The process of extending the notion of sculpture, which was underway in the 20th century in the form of numerous artistic experiments, has led to today’s basically open concept that includes various phenomena, such as spatial constructions, installations, uses of the body as an element in the sculpting process, and social sculptures.4 The tradition of American minimalist artists (Donald Judd, Dan Flavin) and the processes of postmodernism that the American theoretician Rosalind E. Krauss has described while defining sculpture in the extended field,5 are references that form the starting point for Viktor Popović in his installations, which can also be regarded as ambiances as to their full articulation of exhibition space.
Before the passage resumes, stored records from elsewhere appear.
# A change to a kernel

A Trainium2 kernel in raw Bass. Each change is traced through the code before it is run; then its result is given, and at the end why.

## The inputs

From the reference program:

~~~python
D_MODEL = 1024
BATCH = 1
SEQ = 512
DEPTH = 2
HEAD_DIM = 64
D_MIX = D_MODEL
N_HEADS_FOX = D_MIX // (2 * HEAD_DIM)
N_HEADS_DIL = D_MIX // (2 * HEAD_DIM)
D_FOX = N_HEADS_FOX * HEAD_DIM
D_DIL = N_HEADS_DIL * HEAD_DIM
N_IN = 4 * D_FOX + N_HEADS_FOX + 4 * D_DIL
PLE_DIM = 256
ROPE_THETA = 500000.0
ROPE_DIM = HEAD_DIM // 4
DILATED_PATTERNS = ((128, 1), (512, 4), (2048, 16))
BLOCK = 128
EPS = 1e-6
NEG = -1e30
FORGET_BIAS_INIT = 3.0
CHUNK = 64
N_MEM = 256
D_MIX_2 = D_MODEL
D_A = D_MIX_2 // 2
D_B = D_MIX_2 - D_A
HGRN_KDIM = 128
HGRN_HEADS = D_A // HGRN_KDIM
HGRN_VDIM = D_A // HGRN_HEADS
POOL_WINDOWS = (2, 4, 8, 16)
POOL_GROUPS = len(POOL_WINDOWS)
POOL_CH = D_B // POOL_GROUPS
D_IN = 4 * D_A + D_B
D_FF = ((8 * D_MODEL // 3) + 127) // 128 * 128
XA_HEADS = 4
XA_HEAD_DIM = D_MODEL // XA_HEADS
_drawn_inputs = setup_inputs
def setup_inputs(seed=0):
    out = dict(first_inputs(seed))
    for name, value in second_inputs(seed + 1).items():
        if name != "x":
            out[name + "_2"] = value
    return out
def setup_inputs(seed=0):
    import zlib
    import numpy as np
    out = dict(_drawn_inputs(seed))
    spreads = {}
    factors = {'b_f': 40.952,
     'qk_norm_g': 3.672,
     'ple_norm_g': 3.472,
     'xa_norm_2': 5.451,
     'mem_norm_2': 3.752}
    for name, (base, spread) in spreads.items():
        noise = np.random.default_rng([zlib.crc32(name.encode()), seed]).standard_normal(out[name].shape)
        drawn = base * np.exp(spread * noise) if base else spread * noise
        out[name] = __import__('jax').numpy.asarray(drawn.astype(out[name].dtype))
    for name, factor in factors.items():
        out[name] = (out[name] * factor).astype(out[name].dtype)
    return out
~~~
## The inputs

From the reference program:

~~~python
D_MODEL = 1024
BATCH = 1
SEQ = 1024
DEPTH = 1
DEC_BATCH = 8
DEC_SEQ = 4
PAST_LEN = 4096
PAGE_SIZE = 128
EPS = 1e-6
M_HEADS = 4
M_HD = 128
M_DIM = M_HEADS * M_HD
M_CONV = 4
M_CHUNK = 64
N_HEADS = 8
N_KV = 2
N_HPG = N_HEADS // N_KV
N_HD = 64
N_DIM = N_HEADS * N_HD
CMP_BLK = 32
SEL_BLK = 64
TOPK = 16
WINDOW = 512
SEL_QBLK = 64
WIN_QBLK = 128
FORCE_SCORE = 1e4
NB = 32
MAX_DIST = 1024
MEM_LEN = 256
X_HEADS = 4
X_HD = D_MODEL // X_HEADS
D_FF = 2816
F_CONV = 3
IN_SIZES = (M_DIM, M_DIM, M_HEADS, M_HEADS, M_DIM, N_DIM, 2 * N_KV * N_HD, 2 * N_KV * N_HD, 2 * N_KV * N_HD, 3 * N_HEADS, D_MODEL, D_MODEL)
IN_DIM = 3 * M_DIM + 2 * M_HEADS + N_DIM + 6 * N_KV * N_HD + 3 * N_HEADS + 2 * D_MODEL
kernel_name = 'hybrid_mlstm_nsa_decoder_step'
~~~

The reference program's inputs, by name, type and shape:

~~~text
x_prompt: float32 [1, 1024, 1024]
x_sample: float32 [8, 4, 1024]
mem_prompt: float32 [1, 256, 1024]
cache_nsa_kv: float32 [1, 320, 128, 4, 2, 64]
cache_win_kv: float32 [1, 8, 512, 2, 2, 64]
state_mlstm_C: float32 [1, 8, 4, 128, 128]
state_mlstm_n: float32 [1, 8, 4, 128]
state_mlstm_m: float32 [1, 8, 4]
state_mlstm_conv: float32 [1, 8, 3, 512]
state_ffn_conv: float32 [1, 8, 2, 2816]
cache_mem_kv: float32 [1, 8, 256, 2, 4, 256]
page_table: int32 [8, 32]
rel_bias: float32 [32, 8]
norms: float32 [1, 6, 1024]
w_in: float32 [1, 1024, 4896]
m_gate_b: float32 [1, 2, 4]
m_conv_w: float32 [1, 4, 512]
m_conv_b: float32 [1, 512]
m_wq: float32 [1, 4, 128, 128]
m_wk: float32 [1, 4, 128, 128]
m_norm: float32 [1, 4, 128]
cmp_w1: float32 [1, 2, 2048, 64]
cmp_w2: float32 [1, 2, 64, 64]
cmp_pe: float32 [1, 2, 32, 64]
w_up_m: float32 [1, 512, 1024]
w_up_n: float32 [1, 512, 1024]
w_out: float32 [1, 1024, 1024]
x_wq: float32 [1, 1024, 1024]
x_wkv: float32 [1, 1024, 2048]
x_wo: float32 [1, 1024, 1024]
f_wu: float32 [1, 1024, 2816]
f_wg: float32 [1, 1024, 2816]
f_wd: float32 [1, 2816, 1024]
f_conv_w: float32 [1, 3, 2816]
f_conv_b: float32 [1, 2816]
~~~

Here the artist has mostly combined artificial sources of light and metal frames as structural elements, thus achieving complete activation of space with minimal means (2006 the Gallery of Fine Arts and HDLU in Zagreb and solo exhibition in Gliptoteka the same year). In his article on the “Rhetoric of Modernism,” Klaudio Štefančić used the example of Viktor Popović to establish that “... sculpture has become the temporary visual and spatial text in which we, the visitors, participants, and bodies, can take part.”6 Popović’s experience with such previous spatial installations enabled him to create his latest installation for the exhibition at the Gallery of Fine Arts. A gigantic spider web has been carefully spun out of more than a hundred neon tubes, covering more than 40 m2 of space. By juxtaposing very fine linear elements and cold neon light, the artist has produced an artwork that with its precision and power, again testifies to the clarity of form and concept.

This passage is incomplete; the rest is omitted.